This Freekeh Eggplant Stew is a delicious and nutritious dish that combines the earthy nuttiness of freekeh with the smooth richness of eggplant. The stew is flavored with aromatic herbs and spices for a comforting and hearty meal that is perfect for cold winter days.
Ingredients
- 1 cup freekeh, rinsed
- 2 medium eggplants, diced
- 1 onion, diced
- 4 cloves garlic, minced
- 1 can diced tomatoes
- 4 cups vegetable broth
- 1 tsp cumin
- 1 tsp paprika
- 1/2 tsp cinnamon
- Salt and pepper to taste
- Olive oil for cooking
- Fresh parsley for garnish
Directions
- In a large pot, heat some olive oil over medium heat and sauté the onion until translucent.
- Add the garlic, cumin, paprika, and cinnamon, and cook for another minute until fragrant.
- Add the diced eggplant and cook until softened, about 5 minutes.
- Add the freekeh, diced tomatoes, and vegetable broth.
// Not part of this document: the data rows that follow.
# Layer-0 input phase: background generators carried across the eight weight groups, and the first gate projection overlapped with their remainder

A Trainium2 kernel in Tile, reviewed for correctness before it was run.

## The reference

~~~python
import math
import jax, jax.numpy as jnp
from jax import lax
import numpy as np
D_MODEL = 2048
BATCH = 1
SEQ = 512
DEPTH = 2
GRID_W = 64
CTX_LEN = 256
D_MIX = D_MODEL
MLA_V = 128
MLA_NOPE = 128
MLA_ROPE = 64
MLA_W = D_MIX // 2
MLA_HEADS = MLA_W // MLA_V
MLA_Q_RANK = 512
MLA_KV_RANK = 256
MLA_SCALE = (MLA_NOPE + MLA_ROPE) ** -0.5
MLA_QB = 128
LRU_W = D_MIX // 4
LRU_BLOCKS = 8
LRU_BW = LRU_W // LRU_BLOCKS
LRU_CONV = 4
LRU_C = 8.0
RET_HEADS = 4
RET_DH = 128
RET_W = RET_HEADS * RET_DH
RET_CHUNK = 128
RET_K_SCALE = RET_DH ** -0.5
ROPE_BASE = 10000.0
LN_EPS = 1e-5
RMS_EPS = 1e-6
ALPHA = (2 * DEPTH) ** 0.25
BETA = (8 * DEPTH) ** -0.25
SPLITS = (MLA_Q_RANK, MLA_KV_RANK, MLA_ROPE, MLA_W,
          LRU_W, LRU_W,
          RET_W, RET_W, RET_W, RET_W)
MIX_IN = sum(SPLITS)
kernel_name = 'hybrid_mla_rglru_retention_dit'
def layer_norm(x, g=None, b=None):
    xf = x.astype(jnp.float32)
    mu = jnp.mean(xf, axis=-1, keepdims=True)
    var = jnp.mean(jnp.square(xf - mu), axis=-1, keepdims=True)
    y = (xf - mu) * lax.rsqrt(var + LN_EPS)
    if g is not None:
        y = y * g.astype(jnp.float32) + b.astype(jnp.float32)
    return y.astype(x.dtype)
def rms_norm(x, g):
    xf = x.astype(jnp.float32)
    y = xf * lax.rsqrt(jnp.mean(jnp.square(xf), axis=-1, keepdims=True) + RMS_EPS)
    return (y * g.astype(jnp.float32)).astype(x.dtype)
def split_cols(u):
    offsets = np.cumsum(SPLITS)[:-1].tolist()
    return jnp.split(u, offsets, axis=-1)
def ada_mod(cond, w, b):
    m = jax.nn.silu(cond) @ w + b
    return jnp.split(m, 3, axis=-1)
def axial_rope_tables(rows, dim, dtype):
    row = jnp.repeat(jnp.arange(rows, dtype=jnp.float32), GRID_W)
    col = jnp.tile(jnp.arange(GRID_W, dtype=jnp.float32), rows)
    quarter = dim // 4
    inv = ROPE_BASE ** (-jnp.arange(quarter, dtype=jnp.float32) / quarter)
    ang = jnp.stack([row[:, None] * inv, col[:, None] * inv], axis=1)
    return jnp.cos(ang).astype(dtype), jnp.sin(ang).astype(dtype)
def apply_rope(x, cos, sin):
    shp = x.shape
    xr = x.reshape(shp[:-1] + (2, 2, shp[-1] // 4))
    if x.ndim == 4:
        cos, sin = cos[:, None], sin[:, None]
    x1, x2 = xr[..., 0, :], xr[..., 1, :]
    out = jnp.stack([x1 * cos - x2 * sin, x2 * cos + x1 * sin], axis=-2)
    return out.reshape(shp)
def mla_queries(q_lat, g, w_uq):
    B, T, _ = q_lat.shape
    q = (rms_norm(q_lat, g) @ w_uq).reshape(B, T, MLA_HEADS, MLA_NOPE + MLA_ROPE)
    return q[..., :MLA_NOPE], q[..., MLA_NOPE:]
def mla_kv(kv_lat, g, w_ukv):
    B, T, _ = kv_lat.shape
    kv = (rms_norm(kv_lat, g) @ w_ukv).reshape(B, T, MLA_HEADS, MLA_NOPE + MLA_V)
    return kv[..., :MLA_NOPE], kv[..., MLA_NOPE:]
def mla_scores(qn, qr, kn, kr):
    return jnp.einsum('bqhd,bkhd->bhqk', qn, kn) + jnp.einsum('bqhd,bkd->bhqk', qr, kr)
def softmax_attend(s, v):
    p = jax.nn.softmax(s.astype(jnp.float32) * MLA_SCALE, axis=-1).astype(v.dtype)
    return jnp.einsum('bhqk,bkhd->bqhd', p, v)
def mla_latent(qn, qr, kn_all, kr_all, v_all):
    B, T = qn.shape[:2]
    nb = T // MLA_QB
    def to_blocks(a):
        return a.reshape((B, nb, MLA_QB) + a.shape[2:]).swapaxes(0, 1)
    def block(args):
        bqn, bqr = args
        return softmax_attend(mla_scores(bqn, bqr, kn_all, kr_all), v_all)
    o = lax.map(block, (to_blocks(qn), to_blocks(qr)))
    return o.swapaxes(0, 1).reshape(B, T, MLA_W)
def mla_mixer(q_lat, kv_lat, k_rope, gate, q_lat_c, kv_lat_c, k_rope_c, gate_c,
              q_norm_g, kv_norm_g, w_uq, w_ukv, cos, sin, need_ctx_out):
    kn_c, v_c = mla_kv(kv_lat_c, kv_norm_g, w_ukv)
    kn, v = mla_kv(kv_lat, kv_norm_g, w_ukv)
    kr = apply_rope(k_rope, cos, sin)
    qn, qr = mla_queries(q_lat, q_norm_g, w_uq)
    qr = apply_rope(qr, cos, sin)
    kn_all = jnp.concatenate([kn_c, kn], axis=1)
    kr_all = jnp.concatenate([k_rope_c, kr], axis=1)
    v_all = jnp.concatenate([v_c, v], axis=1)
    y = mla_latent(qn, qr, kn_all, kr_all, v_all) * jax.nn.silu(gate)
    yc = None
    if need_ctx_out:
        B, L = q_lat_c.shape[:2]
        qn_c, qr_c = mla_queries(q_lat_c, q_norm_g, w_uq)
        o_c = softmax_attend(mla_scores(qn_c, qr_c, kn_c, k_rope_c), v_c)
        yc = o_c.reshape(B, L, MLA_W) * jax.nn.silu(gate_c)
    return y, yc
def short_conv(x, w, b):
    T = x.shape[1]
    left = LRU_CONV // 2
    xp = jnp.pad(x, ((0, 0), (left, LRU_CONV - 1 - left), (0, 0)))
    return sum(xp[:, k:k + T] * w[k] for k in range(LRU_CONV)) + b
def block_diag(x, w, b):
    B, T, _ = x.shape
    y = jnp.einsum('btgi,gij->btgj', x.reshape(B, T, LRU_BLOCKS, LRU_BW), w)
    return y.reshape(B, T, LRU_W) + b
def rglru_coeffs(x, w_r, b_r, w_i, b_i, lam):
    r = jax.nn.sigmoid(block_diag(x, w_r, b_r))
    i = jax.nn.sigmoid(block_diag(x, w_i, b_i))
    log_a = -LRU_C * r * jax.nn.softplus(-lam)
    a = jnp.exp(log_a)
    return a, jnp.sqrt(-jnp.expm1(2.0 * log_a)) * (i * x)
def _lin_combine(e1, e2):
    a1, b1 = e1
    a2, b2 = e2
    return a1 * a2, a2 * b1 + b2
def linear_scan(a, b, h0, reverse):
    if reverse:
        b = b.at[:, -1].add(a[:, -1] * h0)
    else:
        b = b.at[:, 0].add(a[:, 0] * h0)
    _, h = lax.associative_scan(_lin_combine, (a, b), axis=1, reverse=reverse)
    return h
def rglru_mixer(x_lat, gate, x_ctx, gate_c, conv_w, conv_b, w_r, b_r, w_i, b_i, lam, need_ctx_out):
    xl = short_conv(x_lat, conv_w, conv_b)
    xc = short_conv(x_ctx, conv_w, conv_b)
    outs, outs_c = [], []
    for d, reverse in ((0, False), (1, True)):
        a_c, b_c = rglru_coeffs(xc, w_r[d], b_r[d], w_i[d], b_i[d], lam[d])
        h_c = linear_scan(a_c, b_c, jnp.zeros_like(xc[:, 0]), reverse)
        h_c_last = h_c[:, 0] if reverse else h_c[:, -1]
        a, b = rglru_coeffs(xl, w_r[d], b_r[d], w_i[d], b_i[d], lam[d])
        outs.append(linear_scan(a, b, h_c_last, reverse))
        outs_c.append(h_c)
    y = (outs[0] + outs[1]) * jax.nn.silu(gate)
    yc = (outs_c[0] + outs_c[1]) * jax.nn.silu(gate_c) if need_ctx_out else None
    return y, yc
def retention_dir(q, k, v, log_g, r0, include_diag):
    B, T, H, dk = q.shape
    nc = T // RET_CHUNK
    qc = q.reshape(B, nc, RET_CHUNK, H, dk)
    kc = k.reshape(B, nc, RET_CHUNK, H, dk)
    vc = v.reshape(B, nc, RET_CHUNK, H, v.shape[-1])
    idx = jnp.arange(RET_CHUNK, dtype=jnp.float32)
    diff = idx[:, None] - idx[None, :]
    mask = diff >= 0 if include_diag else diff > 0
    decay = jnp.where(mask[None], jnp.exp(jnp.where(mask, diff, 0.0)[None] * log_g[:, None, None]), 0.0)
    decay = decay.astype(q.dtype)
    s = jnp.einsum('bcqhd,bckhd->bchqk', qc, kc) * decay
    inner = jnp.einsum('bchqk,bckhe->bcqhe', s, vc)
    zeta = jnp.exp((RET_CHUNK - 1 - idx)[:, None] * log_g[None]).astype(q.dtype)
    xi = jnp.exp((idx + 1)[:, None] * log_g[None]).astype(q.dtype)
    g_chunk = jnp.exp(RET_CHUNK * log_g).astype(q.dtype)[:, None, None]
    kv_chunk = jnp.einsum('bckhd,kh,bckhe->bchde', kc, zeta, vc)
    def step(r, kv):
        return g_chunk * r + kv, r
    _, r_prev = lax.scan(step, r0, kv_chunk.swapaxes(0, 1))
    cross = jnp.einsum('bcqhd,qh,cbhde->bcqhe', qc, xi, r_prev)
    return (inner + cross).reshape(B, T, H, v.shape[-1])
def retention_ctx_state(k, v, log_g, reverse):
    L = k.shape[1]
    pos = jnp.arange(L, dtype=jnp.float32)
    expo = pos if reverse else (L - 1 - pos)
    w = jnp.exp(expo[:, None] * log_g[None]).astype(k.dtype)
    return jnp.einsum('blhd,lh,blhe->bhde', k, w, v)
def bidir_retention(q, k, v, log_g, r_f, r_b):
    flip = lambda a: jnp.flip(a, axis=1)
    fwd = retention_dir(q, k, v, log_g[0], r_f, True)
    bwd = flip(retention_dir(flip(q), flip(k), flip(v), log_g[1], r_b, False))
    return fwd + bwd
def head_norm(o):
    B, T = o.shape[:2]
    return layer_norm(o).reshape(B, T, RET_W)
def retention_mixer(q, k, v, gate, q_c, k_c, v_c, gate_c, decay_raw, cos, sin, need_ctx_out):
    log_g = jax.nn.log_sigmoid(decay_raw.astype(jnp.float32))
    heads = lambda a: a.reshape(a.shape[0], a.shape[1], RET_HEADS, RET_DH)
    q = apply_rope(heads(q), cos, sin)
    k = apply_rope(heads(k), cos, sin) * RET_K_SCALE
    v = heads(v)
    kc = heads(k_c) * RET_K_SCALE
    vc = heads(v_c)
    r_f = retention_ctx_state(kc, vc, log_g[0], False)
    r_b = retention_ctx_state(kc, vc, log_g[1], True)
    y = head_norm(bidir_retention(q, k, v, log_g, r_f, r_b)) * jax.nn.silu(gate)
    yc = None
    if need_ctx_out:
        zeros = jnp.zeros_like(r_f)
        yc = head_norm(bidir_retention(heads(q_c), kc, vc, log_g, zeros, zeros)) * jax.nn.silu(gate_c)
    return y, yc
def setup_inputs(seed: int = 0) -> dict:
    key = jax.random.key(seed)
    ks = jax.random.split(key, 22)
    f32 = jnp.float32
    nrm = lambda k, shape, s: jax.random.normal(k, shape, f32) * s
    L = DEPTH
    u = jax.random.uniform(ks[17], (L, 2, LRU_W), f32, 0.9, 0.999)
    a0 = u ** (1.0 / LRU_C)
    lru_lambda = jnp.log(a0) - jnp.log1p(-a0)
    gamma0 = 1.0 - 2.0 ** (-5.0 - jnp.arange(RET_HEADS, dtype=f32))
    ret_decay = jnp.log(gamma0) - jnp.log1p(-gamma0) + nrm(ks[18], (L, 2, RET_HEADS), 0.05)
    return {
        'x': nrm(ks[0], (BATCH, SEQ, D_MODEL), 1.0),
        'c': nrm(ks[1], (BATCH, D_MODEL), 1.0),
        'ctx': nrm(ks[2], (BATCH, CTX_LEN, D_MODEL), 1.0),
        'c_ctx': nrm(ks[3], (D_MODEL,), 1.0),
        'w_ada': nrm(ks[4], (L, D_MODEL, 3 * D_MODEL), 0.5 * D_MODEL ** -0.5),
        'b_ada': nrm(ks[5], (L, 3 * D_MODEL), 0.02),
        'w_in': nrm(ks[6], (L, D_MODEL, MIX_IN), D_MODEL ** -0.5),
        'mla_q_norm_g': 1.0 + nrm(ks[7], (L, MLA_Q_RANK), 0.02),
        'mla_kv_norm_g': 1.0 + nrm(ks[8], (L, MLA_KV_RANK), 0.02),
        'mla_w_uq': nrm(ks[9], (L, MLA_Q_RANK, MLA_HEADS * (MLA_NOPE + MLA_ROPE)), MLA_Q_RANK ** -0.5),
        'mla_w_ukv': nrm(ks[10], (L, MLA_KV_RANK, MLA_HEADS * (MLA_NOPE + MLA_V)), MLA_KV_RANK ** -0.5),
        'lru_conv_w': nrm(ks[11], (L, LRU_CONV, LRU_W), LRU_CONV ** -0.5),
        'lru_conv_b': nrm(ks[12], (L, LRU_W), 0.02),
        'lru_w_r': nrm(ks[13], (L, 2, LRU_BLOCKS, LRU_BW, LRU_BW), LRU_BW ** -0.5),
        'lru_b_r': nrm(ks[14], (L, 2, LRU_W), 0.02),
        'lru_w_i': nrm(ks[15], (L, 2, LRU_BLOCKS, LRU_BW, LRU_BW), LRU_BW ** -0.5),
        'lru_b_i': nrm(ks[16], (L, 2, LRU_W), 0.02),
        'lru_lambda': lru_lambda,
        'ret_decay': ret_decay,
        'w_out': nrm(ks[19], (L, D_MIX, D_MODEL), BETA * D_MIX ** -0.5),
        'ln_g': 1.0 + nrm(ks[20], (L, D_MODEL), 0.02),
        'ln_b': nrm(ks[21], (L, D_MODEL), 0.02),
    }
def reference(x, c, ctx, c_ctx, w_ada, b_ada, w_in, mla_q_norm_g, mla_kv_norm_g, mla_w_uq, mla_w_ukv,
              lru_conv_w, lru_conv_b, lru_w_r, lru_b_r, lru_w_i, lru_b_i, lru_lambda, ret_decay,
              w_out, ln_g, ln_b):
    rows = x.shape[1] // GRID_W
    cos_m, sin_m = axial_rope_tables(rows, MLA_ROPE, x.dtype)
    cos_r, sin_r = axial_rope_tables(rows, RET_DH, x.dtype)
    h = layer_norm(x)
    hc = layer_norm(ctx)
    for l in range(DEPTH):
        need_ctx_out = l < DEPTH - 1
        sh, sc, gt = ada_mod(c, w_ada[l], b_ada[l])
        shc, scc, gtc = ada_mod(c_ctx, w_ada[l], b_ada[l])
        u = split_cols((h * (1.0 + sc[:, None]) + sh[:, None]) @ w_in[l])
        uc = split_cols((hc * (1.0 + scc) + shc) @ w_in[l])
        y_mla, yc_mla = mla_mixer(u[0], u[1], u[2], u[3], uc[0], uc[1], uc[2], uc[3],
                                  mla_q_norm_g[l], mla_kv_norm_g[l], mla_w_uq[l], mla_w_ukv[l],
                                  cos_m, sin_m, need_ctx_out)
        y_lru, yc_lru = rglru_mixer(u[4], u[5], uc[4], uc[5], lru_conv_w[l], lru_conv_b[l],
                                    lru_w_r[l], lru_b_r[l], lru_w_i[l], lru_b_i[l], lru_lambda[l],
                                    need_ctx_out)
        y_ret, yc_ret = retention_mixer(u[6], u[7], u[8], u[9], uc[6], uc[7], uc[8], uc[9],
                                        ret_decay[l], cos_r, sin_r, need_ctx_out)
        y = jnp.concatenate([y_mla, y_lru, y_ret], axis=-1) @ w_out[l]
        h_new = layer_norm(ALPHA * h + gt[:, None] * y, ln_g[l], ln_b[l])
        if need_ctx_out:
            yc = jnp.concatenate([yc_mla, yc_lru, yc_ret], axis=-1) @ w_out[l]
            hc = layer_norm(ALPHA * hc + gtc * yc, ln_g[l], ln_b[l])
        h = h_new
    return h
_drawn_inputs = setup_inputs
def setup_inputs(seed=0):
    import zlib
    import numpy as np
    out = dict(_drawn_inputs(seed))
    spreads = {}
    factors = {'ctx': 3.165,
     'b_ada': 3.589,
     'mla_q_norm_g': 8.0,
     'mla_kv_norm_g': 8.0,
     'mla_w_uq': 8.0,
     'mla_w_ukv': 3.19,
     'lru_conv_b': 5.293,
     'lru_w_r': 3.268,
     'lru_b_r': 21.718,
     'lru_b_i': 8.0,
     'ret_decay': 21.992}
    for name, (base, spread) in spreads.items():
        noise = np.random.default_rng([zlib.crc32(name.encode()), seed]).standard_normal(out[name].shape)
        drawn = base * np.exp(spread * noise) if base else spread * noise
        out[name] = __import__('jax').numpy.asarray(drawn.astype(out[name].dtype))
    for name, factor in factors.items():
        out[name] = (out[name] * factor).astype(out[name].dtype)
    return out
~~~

Bring to a boil, then reduce heat and simmer for 45 minutes, or until the freekeh is cooked through.
- Season with salt and pepper to taste.
- Serve the stew hot, garnished with fresh parsley.
- Enjoy your hearty and flavorful Freekeh Eggplant Stew!
Interesting Facts
Freekeh is a highly nutritious whole grain that is rich in fiber, protein, and vitamins.
Eggplant is a versatile vegetable that is low in calories but high in fiber and antioxidants, making it a great addition to a healthy diet.
This stew is a great dish for meal prep, as it can be easily reheated and enjoyed throughout the week.